Early clinical experience with a new supercritical CO virus-inactivated bone paste allograft in cervical interbody fusion.

STUDY DESIGN

Prospective, single-center study OBJECTIVE: To assess the efficacy, tolerance, and safety of BIOBank supercritical CO-treated bone paste for cervical interbody arthrodesis using grafts and plates.

MATERIALS AND METHODS

This was a prospective, single-center, observational clinical study of 49 individuals (72 grafted levels) undergoing anterior cervical discectomy and fusion (ACDF) with interbody cages and grafting with a novel bone paste (BIOBank Synergy, France) with fixation plates.
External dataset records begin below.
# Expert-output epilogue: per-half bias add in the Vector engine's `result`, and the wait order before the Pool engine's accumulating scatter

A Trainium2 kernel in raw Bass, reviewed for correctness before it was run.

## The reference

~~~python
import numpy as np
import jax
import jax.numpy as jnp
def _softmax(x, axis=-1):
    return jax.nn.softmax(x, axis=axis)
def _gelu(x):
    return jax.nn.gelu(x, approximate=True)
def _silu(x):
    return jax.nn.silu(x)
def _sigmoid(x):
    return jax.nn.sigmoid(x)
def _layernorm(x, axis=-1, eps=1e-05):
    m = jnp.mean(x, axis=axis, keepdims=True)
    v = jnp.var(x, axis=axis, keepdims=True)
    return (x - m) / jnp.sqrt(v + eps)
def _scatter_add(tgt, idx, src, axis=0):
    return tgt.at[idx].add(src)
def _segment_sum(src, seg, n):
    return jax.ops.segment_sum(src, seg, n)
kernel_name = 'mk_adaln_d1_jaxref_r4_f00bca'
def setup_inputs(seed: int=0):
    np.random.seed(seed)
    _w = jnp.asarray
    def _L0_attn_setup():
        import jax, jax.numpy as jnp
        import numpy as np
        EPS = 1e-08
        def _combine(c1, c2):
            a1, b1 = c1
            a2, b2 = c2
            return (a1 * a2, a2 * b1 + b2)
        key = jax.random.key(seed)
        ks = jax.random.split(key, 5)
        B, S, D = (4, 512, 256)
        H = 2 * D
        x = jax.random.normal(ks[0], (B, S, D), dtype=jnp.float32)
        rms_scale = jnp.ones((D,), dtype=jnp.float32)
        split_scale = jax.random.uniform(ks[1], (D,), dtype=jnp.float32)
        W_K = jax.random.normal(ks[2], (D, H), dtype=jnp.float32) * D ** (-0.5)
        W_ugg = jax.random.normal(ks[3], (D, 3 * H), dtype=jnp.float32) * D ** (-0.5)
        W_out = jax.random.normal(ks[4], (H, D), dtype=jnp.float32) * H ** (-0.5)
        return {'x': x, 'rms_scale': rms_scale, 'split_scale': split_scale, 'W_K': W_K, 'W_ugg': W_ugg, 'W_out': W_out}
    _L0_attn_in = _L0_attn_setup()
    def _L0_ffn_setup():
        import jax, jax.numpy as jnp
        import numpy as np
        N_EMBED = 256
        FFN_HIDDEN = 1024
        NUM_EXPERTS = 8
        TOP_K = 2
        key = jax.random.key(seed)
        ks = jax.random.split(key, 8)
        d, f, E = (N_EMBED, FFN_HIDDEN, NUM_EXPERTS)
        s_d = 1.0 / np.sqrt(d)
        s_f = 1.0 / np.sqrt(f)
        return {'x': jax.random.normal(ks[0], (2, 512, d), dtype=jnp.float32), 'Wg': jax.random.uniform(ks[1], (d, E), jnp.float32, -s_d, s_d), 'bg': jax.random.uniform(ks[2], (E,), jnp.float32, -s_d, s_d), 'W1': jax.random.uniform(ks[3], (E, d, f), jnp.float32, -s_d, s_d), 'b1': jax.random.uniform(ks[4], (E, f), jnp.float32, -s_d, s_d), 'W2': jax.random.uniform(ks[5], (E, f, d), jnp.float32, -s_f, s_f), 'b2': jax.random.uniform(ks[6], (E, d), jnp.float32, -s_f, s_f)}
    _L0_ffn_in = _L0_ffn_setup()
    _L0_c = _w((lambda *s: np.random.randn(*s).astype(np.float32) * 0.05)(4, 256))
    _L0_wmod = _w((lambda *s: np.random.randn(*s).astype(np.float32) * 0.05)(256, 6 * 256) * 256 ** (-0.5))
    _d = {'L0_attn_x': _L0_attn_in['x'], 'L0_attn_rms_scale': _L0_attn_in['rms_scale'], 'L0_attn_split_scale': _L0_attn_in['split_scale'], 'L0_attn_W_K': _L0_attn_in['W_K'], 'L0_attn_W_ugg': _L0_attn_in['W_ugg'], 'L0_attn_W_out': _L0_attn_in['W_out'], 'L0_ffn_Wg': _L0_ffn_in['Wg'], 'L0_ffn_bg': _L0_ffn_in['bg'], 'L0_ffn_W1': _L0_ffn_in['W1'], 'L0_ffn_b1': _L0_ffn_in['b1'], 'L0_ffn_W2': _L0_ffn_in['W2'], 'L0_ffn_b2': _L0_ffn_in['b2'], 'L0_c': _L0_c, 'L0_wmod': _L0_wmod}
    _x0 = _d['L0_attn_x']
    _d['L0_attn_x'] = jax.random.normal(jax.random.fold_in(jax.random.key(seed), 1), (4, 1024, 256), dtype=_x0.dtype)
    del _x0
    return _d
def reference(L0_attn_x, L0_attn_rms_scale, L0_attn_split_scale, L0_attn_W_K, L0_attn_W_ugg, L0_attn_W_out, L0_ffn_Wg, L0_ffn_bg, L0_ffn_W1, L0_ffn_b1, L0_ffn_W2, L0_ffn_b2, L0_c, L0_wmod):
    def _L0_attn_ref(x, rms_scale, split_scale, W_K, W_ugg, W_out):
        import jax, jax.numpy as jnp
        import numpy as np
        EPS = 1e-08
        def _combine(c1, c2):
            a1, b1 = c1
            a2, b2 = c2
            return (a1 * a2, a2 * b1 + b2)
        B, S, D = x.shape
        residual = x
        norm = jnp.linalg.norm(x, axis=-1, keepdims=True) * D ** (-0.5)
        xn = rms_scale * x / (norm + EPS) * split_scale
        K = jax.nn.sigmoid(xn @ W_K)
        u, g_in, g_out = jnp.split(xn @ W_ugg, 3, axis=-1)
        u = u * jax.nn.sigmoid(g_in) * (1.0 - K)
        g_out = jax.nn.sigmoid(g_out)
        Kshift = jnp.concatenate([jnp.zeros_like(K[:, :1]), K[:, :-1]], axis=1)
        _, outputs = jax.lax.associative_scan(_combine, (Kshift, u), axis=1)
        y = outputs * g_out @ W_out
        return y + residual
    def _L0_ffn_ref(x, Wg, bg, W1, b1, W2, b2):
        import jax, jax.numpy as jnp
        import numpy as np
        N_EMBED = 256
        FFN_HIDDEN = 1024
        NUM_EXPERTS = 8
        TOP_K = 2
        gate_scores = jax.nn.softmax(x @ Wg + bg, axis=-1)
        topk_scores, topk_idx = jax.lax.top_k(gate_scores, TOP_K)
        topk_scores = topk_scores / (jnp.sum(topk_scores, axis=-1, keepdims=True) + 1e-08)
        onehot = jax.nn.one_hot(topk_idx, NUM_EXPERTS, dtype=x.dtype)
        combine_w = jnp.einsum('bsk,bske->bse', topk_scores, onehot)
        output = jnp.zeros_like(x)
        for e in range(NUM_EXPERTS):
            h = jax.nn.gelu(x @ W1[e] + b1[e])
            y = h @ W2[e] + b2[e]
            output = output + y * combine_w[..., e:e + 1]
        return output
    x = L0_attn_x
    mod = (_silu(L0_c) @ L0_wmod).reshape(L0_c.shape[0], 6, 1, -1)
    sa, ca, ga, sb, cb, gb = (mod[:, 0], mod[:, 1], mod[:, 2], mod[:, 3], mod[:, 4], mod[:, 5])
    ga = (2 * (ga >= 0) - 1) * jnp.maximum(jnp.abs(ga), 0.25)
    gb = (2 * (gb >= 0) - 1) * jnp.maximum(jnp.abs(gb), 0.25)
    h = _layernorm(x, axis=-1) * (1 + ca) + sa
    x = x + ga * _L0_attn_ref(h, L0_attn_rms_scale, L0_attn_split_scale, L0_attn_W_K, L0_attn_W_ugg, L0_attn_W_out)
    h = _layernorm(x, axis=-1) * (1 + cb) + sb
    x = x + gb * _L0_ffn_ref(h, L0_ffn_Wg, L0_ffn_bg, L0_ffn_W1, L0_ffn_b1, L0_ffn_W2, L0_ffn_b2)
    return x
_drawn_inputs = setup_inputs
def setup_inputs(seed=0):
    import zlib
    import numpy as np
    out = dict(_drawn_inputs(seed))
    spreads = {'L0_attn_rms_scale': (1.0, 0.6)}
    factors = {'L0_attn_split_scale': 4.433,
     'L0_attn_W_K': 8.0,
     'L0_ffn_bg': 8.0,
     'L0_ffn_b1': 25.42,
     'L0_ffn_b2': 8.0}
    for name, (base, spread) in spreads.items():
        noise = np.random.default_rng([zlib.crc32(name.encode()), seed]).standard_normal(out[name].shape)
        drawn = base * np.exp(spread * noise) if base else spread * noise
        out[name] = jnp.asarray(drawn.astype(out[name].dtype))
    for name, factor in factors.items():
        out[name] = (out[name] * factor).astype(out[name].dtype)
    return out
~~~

The clinical and radiographic outcomes were evaluated at 3, 12, and 24 months.

RESULTS

The mean (SD) NDI improved significantly from 41.3 (17.0) preoperatively to 22.2 (19.7) at 24 months (p < 0.001). Median (IQR) neck pain significantly improved from 6.0 (3.0) preoperatively to 0 (4.0) at 24 months (p < 0.001), and median arm pain significantly improved from 3.25 (2.5) preoperatively to 0.0 (0.0) at 24 months (p < 0.001). In terms of quality of life, the mean physical score significantly improved from 37.8 (8.6) preoperatively to 45.1 (11.0) (p < 0.001) at 24 months. The cumulative fusion rate at 24 months post-operatively was 96.7%. Surgical ease of handling was excellent (9.9 ± 0.5 points/10 maximum). There were no graft-related serious adverse events.

CONCLUSIONS

This first clinical study of BIOBank bone paste shows that the material is acceptable to surgeons and results in good functional, radiological, and outcomes for patients requiring anterior cervical arthrodesis combined with interbody grafting with a fixation plate.